Top of Records supplied
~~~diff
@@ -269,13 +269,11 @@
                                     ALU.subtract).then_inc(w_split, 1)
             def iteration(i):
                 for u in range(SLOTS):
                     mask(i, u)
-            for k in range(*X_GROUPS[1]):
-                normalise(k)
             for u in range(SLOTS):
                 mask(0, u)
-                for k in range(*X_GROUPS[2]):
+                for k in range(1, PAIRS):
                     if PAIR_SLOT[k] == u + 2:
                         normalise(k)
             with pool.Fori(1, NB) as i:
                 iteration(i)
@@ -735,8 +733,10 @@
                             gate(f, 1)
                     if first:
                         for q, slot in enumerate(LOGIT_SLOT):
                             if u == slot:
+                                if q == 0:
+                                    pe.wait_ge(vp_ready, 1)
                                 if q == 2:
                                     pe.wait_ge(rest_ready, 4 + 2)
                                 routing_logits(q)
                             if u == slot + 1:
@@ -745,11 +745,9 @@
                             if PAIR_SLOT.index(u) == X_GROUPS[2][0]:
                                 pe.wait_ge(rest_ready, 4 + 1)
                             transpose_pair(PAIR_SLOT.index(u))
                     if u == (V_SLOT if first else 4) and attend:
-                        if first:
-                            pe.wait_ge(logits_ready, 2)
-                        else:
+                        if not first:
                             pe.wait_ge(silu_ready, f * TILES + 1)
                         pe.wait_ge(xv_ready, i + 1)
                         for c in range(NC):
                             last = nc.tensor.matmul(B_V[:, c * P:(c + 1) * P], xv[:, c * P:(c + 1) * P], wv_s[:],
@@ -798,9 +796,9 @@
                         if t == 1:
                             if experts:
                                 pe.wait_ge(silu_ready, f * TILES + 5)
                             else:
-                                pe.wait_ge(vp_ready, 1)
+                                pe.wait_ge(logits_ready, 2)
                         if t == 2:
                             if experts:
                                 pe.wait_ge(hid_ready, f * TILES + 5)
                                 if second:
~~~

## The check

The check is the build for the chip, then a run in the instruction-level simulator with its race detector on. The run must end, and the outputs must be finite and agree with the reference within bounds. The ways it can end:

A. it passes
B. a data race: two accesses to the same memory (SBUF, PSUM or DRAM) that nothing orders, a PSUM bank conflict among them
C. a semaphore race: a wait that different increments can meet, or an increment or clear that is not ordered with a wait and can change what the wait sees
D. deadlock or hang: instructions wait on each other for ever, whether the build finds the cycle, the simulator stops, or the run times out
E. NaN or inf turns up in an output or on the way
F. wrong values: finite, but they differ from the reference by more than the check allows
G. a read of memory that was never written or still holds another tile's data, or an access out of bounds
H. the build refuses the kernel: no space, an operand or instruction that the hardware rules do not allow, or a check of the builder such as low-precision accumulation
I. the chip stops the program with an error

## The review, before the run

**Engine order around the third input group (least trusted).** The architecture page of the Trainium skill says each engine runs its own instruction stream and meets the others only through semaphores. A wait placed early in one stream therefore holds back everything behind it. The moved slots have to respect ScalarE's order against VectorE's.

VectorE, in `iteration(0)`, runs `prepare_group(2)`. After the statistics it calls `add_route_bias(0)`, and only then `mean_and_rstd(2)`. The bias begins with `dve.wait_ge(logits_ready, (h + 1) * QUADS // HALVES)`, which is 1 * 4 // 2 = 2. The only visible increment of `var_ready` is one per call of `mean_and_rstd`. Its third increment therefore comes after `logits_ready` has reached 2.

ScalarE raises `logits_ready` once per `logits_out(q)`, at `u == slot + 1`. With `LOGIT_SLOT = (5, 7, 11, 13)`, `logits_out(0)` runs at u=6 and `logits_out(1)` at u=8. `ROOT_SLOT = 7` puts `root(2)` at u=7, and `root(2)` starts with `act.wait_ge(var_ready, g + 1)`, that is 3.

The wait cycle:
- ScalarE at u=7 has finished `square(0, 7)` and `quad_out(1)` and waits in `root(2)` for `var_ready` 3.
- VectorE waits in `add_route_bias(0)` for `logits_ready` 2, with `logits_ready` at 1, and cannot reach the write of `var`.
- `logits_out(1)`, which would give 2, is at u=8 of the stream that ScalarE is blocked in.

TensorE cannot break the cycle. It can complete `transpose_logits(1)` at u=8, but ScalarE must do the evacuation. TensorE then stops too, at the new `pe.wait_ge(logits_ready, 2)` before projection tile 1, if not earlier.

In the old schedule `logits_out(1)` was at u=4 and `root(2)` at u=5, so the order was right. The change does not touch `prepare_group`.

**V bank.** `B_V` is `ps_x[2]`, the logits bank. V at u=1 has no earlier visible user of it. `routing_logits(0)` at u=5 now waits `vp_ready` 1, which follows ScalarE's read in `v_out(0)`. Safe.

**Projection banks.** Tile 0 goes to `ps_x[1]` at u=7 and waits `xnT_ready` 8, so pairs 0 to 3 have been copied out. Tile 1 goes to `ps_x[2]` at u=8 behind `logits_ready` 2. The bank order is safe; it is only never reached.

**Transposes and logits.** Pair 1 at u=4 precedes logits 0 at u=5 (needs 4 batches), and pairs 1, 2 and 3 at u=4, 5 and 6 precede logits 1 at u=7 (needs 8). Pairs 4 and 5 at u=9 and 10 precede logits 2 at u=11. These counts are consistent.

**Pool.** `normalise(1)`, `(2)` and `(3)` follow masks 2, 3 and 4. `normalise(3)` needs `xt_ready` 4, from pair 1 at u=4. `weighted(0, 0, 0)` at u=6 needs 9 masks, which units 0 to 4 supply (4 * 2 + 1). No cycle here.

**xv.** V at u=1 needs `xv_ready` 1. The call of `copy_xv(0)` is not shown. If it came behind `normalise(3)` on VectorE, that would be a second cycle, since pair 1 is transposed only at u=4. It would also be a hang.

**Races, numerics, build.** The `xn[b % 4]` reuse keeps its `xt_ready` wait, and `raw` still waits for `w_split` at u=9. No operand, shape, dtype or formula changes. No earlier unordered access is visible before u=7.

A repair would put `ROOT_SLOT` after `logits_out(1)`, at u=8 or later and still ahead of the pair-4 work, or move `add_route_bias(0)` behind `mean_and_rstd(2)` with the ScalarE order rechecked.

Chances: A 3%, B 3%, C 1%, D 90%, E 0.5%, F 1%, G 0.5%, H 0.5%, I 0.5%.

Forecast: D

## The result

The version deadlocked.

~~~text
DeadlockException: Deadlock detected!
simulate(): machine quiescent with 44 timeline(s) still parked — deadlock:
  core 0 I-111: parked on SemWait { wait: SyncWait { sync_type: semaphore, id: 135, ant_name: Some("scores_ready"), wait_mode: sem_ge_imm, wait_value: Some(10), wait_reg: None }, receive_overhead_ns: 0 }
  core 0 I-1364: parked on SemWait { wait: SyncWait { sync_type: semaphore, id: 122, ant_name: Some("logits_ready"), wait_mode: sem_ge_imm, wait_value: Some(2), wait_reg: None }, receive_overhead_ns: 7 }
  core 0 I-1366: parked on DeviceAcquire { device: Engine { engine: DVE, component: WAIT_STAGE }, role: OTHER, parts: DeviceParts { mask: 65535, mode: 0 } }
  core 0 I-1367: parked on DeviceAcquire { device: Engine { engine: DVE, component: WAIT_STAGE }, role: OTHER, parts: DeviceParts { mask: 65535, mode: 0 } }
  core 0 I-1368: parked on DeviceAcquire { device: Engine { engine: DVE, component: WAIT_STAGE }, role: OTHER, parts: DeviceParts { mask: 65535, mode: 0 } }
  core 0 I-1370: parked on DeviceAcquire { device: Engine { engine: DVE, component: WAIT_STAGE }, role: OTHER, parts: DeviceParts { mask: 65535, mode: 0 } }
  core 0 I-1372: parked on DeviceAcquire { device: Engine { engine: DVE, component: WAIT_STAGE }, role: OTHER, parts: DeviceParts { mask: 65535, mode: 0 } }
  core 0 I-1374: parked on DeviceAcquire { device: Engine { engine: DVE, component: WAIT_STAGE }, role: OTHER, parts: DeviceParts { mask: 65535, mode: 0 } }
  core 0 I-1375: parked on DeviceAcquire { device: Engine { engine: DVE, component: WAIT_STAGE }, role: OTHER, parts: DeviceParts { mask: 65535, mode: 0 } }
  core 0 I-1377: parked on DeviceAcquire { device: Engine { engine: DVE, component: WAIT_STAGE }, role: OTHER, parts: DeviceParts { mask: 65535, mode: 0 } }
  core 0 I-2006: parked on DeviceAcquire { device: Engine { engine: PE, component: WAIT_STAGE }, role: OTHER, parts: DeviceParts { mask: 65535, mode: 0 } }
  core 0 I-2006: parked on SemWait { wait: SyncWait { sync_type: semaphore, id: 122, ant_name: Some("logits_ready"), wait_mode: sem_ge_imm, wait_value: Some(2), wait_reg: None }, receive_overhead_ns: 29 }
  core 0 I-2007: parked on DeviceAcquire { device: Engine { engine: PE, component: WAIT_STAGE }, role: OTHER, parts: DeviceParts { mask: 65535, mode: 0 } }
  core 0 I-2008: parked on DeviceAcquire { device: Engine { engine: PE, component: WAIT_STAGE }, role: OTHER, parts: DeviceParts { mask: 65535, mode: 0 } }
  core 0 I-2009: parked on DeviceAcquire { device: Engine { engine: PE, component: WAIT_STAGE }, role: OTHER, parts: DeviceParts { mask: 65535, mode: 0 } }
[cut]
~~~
Bottom of Records supplied
→ What the task asks:
Give again only the lines starting at the one that contains "core 0 I-2009: parked" and running to the end of the data.

→ Exercise solution:
  core 0 I-2009: parked on DeviceAcquire { device: Engine { engine: PE, component: WAIT_STAGE }, role: OTHER, parts: DeviceParts { mask: 65535, mode: 0 } }
[cut]
~~~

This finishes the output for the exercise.